Berlin (ap/taz) - Ab 1. Januar werden die baltischen Länder über eine größere wirtschaftliche Autonomie verfügen. Nach heftigen Debatten hat der Oberste Sowjet der UdSSR am Montag abend ein Gesetz mit 296 gegen 67 Stimmen und 37 Enthaltungen verabschiedet, demgemäß die drei baltischen Unionsrepubliken Litauen, Lettland und Estland von den Vorgaben der Moskauer Planungsbehörden weitgehend befreit werden. Die estnischen Abgeordneten begrüßten das Ergebnis stehend mit Jubel.

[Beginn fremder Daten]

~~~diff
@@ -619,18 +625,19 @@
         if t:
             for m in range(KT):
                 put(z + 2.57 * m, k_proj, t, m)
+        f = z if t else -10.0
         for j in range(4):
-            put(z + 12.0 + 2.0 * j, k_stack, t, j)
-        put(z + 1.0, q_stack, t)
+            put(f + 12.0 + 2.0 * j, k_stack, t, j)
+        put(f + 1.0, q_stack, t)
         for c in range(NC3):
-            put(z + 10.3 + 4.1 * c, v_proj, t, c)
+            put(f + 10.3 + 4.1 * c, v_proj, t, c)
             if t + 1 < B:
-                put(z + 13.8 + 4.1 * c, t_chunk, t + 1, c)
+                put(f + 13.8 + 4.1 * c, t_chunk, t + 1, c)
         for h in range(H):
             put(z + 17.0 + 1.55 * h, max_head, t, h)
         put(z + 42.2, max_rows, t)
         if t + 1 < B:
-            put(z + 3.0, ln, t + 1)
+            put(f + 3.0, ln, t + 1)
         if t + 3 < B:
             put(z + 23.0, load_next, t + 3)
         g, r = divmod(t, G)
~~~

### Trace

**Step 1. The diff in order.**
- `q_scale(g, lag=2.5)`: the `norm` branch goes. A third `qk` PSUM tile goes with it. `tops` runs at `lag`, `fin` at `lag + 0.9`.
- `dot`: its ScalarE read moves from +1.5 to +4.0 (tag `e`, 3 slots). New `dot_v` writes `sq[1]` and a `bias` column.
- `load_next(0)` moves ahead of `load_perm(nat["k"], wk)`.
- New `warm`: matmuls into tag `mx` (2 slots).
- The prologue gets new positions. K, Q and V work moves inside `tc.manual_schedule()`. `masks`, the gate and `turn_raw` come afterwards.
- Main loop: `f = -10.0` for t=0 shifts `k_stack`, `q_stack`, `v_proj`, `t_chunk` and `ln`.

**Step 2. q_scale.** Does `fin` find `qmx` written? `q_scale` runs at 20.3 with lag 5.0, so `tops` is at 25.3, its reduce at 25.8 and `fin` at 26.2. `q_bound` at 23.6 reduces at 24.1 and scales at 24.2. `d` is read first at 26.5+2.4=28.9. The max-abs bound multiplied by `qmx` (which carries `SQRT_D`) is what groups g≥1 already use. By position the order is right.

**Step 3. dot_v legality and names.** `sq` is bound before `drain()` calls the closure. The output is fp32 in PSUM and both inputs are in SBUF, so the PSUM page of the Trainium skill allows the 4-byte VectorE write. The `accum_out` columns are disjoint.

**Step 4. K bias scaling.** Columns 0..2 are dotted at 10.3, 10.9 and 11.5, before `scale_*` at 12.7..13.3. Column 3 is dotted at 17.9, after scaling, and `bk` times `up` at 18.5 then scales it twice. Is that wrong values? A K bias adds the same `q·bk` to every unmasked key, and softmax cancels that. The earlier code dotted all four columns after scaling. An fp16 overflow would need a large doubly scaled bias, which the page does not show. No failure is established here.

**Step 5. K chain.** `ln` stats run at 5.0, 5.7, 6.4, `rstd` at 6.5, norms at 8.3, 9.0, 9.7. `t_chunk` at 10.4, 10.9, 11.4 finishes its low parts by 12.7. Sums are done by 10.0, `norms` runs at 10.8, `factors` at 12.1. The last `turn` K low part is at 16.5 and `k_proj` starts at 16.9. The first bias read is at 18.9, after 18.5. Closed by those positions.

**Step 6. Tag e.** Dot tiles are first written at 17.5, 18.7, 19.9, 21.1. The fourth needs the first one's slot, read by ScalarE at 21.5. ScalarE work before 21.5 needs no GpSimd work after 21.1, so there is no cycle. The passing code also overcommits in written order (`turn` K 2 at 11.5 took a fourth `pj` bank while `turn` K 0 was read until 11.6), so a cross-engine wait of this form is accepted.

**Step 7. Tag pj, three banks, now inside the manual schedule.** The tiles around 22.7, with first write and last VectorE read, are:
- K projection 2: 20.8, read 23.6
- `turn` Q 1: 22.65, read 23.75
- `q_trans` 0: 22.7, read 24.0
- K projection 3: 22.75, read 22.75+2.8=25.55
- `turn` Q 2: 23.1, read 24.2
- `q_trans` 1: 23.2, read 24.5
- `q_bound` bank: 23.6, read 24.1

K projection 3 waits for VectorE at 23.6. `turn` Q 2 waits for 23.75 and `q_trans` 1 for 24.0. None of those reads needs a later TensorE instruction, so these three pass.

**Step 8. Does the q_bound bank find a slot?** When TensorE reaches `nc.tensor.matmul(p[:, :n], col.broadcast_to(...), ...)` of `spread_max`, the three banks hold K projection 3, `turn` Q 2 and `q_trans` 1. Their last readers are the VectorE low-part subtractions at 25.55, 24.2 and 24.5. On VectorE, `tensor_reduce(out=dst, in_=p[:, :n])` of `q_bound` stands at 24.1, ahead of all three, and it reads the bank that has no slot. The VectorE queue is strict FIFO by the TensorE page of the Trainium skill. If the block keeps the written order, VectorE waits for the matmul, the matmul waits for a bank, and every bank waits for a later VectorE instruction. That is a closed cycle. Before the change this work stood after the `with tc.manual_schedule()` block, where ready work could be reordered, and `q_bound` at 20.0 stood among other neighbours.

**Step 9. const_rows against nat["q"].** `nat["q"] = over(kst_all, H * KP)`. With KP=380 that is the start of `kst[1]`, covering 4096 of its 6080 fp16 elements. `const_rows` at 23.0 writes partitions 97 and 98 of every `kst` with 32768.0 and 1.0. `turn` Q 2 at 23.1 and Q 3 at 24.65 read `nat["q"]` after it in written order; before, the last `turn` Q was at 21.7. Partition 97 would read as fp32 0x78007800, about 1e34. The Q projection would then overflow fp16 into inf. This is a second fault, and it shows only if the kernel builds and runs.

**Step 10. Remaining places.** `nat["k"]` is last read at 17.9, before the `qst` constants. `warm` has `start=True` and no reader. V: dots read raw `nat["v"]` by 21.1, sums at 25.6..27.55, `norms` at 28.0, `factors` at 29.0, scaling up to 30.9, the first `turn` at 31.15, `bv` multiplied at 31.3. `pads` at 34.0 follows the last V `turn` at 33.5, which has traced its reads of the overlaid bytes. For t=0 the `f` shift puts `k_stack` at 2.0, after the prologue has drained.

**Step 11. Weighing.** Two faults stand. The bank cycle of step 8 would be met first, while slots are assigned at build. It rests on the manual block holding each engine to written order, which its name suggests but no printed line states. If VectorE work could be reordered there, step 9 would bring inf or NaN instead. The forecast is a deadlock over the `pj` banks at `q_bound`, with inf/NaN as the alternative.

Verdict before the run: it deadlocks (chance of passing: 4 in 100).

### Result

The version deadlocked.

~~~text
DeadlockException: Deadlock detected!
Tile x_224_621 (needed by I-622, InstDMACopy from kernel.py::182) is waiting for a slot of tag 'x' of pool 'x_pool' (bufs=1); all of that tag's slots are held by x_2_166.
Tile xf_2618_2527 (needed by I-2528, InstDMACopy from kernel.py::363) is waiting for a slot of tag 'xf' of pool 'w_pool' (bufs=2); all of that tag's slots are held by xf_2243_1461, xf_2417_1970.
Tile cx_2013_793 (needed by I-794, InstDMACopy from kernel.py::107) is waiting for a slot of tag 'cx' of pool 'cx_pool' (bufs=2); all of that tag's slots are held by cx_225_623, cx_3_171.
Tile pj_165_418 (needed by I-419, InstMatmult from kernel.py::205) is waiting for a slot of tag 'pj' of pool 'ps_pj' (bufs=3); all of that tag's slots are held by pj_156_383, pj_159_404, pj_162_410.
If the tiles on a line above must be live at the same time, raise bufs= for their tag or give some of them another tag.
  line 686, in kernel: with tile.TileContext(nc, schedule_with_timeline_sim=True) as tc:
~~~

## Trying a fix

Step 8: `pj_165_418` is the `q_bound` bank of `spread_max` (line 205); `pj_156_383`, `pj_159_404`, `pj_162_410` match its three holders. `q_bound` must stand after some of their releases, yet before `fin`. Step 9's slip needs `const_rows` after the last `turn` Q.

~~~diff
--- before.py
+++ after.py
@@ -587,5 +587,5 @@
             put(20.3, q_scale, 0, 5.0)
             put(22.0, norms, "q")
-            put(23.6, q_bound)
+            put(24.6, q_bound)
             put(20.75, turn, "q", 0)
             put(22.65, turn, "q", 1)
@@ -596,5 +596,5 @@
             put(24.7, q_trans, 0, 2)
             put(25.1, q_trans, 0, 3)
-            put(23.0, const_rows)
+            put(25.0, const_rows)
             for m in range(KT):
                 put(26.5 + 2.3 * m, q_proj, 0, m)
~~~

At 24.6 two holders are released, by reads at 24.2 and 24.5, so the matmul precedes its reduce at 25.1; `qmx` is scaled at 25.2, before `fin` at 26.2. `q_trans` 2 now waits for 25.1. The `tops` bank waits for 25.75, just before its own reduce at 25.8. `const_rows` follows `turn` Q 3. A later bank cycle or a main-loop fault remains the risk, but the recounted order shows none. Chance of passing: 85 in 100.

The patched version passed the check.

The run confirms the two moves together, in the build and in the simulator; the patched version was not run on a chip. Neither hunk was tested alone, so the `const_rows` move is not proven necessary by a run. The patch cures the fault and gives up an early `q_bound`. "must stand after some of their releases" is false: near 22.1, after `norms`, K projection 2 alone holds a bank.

Künftig werden die Balten über den Boden und die Naturschätze selbst verfügen können. Die Betriebe aller Wirtschaftszweige und die Banken, die bisher von Moskau gelenkt wurden, werden zukünftig den baltischen Behörden unterstellt. Kritikern der Vorlage, die von einer Demontage der Sowjetunion sprachen, hielt der stellvertretende Ministerpräsident Leonid Abalkin entgegen, die Erfahrungen bei der Wirtschaftsreform in den baltischen Ländern kämen allen Republiken zugute. Abalkin kündigte an, dem Gesetz nach könnten die baltischen Rebpuliken nun eigene Währungen für den internen Gebrauch einführen. Der Rubel müsse jedoch Verrechnungseinheit beim Wirtschaftsaustausch mit dem übrigen Land bleiben. Die Tätigkeit der Staatsbank, die Einrichtungen der Streitkräfte, die Erdöl- und Erdgaspipelines werden weiterhin von Moskau aus gelenkt.

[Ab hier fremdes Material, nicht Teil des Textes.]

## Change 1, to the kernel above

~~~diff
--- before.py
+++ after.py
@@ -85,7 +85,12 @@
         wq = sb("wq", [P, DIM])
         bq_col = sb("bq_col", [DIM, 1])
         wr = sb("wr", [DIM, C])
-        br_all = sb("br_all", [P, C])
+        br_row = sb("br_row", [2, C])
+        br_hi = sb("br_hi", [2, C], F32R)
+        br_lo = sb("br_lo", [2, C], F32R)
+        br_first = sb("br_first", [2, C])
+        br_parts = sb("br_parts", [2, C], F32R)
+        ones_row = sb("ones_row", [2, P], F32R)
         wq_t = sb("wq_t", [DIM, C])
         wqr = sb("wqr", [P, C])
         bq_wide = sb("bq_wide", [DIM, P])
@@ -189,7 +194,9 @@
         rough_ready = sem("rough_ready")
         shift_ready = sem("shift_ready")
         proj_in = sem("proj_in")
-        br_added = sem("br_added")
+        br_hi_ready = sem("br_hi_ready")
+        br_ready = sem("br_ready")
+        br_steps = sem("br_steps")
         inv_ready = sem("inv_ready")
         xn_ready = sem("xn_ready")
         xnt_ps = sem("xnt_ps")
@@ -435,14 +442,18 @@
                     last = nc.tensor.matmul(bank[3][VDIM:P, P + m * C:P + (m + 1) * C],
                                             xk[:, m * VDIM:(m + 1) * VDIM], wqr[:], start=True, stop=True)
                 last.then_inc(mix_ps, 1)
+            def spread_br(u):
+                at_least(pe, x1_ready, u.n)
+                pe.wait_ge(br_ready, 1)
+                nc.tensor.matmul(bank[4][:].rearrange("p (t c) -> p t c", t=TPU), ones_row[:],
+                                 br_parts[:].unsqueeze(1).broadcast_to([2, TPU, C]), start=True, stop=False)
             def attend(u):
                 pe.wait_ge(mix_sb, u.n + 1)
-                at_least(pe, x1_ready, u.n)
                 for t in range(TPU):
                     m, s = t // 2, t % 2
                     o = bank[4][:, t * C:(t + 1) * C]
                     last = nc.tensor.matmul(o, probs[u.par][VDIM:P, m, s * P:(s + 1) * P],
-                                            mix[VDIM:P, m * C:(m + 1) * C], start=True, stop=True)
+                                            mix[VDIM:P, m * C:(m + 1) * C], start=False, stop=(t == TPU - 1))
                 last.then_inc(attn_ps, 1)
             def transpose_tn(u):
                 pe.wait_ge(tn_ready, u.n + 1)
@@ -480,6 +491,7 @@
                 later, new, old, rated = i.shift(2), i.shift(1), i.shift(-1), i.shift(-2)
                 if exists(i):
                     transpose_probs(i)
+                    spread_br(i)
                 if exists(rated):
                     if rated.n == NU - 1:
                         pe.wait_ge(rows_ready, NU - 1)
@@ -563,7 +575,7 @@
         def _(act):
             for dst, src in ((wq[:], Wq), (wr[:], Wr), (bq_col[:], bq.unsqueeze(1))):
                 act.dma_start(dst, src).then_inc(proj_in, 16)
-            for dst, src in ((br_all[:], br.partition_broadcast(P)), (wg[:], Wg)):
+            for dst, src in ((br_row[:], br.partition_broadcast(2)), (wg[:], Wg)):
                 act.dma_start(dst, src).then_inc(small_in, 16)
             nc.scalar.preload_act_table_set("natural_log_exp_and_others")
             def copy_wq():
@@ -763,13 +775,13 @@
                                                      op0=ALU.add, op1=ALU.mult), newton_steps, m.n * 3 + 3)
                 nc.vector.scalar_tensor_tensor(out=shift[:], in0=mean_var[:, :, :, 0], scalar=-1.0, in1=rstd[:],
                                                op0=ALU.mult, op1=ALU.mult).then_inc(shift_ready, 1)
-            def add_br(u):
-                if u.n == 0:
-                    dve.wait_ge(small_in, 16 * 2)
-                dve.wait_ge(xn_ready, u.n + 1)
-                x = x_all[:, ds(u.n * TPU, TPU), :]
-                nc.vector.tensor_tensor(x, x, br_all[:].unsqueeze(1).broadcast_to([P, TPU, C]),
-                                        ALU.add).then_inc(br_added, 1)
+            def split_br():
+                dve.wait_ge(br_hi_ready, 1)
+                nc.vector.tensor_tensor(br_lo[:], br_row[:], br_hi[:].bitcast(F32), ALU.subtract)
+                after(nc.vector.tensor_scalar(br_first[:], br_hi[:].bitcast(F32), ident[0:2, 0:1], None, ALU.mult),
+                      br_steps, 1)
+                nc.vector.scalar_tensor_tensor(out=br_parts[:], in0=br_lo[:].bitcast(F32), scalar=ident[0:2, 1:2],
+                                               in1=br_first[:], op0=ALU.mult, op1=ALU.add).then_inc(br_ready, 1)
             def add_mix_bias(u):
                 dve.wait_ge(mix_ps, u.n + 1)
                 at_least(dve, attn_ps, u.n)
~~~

Die Entscheidung des Obersten Sowjet war durch die direkte Intervention Gorbatschows möglich geworden. Mit den Worten „Wir brauchen ein solches Gesetz, um auf dem Weg der wirtschaftlichen Reformen voranzukommen“ machte er seine Unterstützung für das Gesetz deutlich. Er wies aber auch darauf hin, daß sich die Autonomie innerhalb des Rahmens der Sowjetunion zu bewegen habe. Er kündigte ähnliche Gesetze für alle 15 Unionsrepubliken ab 1991 an. In der ersten Lesung verabschiedete das Parlament auch Vorlagen über die Pressefreiheit und die Bodenreform. Eine Zensur der Massenmedien ist in Zukunft nicht mehr statthaft.